These poets, by and large, were the Lambeg Drums of their time: Philip Larkin, Louis MacNeice, Stevie Smith, Hugh MacDiarmid, John Betjeman, Robert Graves, WH Auden. I own half of these records, which represents a cull of 42 such names. Forty of them are men.

Now, 30 years on, the British Council, in conjunction with the small- press publisher Bloodaxe Books, has just launched a new, updated version of the same idea, this time on cassette, under the title of The Poetry Quartets. Twelve poets read on the first three cassettes. Half of them are women. Even in the Sixties everyone was aware that women had lives. Now we can rejoice in the knowledge that they have voices, too.

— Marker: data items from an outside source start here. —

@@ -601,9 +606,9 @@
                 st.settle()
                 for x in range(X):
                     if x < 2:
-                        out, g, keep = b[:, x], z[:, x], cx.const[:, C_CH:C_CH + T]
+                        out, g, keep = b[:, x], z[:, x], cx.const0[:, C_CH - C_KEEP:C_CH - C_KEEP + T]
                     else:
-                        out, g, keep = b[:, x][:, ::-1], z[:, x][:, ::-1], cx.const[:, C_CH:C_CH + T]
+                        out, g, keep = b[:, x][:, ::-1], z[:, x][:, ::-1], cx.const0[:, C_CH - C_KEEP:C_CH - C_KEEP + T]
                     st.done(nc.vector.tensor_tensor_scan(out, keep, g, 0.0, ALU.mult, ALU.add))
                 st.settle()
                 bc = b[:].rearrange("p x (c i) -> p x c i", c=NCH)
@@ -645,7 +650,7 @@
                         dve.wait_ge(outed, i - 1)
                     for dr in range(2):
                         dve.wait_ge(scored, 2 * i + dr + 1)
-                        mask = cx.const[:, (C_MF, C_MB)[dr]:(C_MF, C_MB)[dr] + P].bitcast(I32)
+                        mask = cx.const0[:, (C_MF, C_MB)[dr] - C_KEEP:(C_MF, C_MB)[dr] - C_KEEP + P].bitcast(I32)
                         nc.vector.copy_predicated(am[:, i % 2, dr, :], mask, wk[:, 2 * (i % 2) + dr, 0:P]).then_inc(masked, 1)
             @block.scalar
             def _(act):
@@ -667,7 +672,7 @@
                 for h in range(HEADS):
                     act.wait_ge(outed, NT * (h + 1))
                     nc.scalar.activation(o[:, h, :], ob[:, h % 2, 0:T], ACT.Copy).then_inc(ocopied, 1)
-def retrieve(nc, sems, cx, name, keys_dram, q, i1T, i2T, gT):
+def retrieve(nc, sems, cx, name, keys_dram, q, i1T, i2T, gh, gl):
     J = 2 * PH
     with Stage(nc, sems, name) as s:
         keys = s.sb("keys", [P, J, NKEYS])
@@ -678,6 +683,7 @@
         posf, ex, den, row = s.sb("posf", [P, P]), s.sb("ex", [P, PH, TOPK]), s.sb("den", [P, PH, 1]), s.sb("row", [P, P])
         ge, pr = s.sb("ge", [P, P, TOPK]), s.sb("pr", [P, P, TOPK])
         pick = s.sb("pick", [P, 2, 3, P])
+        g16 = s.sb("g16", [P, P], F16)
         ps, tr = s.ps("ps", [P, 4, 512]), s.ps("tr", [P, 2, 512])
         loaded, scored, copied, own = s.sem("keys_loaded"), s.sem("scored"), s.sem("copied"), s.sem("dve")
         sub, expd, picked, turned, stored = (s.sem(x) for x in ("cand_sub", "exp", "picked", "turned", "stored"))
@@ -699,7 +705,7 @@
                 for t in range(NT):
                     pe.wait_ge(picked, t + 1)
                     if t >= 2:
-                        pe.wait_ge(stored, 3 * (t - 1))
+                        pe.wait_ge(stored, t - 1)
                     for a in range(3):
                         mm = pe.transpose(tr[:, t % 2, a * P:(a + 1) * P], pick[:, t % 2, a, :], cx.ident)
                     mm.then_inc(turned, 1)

The voicing of poetry was just coming into fashion at the beginning of the Sixties. Now it is commonplace - every night of the week there is a poetry reading in some under- or over-heated arts venue or other. Poets sell their books at readings, often more rapidly than from bookshops. They shamelessly test out new poems on their audiences, probing their strengths and weaknesses, listening out for heartfelt gasps of approval or groans of out-and-out revulsion. Readers, for their part, use public readings as tasting sessions, determining whether a particular poet whets the appetite or not. Did that generally portentous air of gloom and despondency fail, in the end, to appeal?

And poems take on a much fuller human character when read aloud; they are contextualised, humanised, demystified. A tone is established, bringing to earth something that may once have seemed, thanks to too much wilful grammatical subversiveness, to be edging towards pure abstraction. In the words of John Milton, "printed poems are the flat score of the spoken word". That flat score bursts into life with the maker's voice behind it. (If the maker has a good voice, that is.)

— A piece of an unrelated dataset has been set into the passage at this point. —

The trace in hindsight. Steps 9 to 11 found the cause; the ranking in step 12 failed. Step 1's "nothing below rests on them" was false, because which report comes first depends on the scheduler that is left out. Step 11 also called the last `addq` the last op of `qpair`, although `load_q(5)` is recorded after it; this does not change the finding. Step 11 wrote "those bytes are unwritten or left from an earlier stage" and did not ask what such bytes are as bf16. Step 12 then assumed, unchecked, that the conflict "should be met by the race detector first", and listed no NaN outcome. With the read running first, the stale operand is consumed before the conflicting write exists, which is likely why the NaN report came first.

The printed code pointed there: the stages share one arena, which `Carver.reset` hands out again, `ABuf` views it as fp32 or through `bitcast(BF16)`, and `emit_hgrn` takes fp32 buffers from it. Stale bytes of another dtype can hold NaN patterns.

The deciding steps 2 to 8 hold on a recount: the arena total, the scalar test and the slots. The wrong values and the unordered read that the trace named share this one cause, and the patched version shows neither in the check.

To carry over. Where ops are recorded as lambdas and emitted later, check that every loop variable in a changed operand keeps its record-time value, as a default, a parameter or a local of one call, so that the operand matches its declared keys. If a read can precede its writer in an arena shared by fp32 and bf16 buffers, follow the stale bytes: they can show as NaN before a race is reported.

But in those bad old, pre-Sixties days of intense, silent reading in that back bedroom behind the gasworks, poems, by and large, spoke to the inner ear. (Where else could they be heard?) And sometimes it seemed almost unimaginable who might have been their authors. Perhaps - such was their subtlety, their awe-inspiring inscrutability - language had written them with no human assistance whatsoever.

Peter Orr, now living in vigorous retirement in Cleveland, reminisced about those times to me this week. "I remember one reading at the Pen Club at the beginning of the Sixties," he told me. "All the poets were sitting around in a kind of semi-circle, not quite sure what to do. One of them was Stevie Smith..."

Much has changed between then and now, not least in the style of reading. Orr finds poets of the present guilty of conformity of style and understatement. Their voices, he says, sound somewhat similar to each other. Perhaps TV is to blame for this standardisation of pronunciation, hastening along the slow, poisonous spread of Estuary English.

There is no equivalent, these days, of the Baroque extravagance of the reading style of a John Heath Stubbs, for example. Rhetorical splendour has all but died away - in both the writing and the reading. The resounding phrases of the past have vanished. Where, he asks, are those great statements that poets used to make, often in the magnificent opening lines of their poems? He then quotes John Donne at me, followed by Hugh MacDiarmid, whom he recorded at Biggar in Lanarkshire in July, 1966: "Are the living so much use/ That we need to mourn the dead?"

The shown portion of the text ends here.